A practical walkthrough of Saudi ZATCA-compliant QR e-invoicing and automated PDF invoices in a Node.js commerce backend.

Node.jsZATCAE-commerce

If you're shipping commerce in Saudi Arabia, ZATCA e-invoicing isn't optional — every invoice needs a TLV-encoded QR code carrying the seller name, VAT number, timestamp, total, and VAT amount. Here's how I wired it into a Node.js backend.

TLV, then Base64

ZATCA's Phase 1 QR is a Tag-Length-Value byte string, Base64-encoded.

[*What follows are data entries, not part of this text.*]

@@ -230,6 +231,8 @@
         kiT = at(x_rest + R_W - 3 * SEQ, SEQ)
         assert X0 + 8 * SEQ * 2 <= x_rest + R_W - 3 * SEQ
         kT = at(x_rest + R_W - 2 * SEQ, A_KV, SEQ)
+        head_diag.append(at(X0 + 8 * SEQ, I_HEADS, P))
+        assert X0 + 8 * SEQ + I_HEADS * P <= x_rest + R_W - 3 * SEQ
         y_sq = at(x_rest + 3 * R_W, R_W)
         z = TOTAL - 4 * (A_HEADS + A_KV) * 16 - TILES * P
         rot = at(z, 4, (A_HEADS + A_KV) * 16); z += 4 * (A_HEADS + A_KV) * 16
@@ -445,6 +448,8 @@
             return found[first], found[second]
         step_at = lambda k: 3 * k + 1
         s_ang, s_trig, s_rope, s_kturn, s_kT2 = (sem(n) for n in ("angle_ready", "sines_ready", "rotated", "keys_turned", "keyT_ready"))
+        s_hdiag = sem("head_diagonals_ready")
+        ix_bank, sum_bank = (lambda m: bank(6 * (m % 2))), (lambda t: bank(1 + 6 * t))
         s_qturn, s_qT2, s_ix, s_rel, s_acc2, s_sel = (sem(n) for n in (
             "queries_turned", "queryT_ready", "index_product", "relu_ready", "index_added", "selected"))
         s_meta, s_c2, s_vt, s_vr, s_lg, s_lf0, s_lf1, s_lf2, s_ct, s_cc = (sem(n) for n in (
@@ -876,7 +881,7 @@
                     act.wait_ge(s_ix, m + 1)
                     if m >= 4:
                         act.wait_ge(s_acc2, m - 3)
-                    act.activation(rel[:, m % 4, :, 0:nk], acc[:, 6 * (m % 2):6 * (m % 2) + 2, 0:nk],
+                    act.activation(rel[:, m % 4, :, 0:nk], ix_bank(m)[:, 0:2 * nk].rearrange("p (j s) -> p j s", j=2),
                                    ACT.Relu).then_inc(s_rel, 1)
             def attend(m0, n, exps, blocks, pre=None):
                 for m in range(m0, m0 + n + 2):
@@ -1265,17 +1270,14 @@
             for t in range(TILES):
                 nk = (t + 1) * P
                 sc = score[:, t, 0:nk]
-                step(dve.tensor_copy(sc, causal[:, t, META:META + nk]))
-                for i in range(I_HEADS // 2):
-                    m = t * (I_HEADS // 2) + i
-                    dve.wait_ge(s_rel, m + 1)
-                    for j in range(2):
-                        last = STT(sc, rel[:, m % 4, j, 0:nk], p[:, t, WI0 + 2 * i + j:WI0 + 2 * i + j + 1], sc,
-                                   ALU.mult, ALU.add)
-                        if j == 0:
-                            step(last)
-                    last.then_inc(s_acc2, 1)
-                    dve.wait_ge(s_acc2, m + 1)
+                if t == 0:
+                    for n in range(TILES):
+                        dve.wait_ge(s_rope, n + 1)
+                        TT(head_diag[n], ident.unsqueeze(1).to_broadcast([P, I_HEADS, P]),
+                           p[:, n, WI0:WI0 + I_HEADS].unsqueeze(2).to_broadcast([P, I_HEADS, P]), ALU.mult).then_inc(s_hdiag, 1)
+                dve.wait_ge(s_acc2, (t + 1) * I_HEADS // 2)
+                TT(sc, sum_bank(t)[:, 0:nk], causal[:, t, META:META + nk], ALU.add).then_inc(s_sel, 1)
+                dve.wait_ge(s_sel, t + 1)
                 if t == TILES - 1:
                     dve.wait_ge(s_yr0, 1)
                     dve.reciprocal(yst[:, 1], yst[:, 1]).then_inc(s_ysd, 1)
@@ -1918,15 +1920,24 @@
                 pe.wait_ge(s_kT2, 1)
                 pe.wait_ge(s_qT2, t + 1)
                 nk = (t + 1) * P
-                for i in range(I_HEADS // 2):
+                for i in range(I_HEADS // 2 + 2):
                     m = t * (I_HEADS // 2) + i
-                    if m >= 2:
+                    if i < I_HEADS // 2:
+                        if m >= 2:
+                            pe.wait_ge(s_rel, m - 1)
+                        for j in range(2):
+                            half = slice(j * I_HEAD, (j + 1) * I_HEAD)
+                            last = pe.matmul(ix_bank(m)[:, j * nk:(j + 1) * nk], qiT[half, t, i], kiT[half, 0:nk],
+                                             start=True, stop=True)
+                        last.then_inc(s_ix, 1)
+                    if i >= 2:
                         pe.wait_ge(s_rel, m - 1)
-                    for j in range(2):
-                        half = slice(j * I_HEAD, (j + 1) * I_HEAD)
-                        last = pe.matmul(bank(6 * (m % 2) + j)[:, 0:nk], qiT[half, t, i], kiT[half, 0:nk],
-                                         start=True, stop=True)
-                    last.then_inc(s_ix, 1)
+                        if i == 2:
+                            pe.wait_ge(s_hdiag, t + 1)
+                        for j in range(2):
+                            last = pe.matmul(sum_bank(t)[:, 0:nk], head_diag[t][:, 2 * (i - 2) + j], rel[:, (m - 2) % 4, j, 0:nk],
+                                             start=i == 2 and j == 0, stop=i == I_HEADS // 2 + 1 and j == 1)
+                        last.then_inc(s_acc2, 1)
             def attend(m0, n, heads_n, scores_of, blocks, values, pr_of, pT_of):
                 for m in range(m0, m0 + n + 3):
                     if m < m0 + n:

Each field is a tag byte, a length byte, then the UTF-8 value:

function tlv(tag, value) {
  const buf = Buffer.from(value, "utf8");
  return Buffer.concat([Buffer.from([tag, buf.length]), buf]);
}
 
const qrPayload = Buffer.concat([
  tlv(1, sellerName),
  tlv(2, vatNumber),
  tlv(3, isoTimestamp),
  tlv(4, total),
  tlv(5, vatAmount),
]).toString("base64");

Render the invoice deterministically

Generate the PDF server-side from an HTML template so every invoice is reproducible and archivable. Embed the QR as a data URL and you have a self-contained, compliant document.

Make compliance a service

Don't scatter ZATCA logic across controllers. Put encoding, rendering and storage behind one InvoicingService — when Phase 2 cryptographic signing lands, you change one module, not ten.

Compliance work is rarely glamorous, but getting the primitives right once means you never think about it again.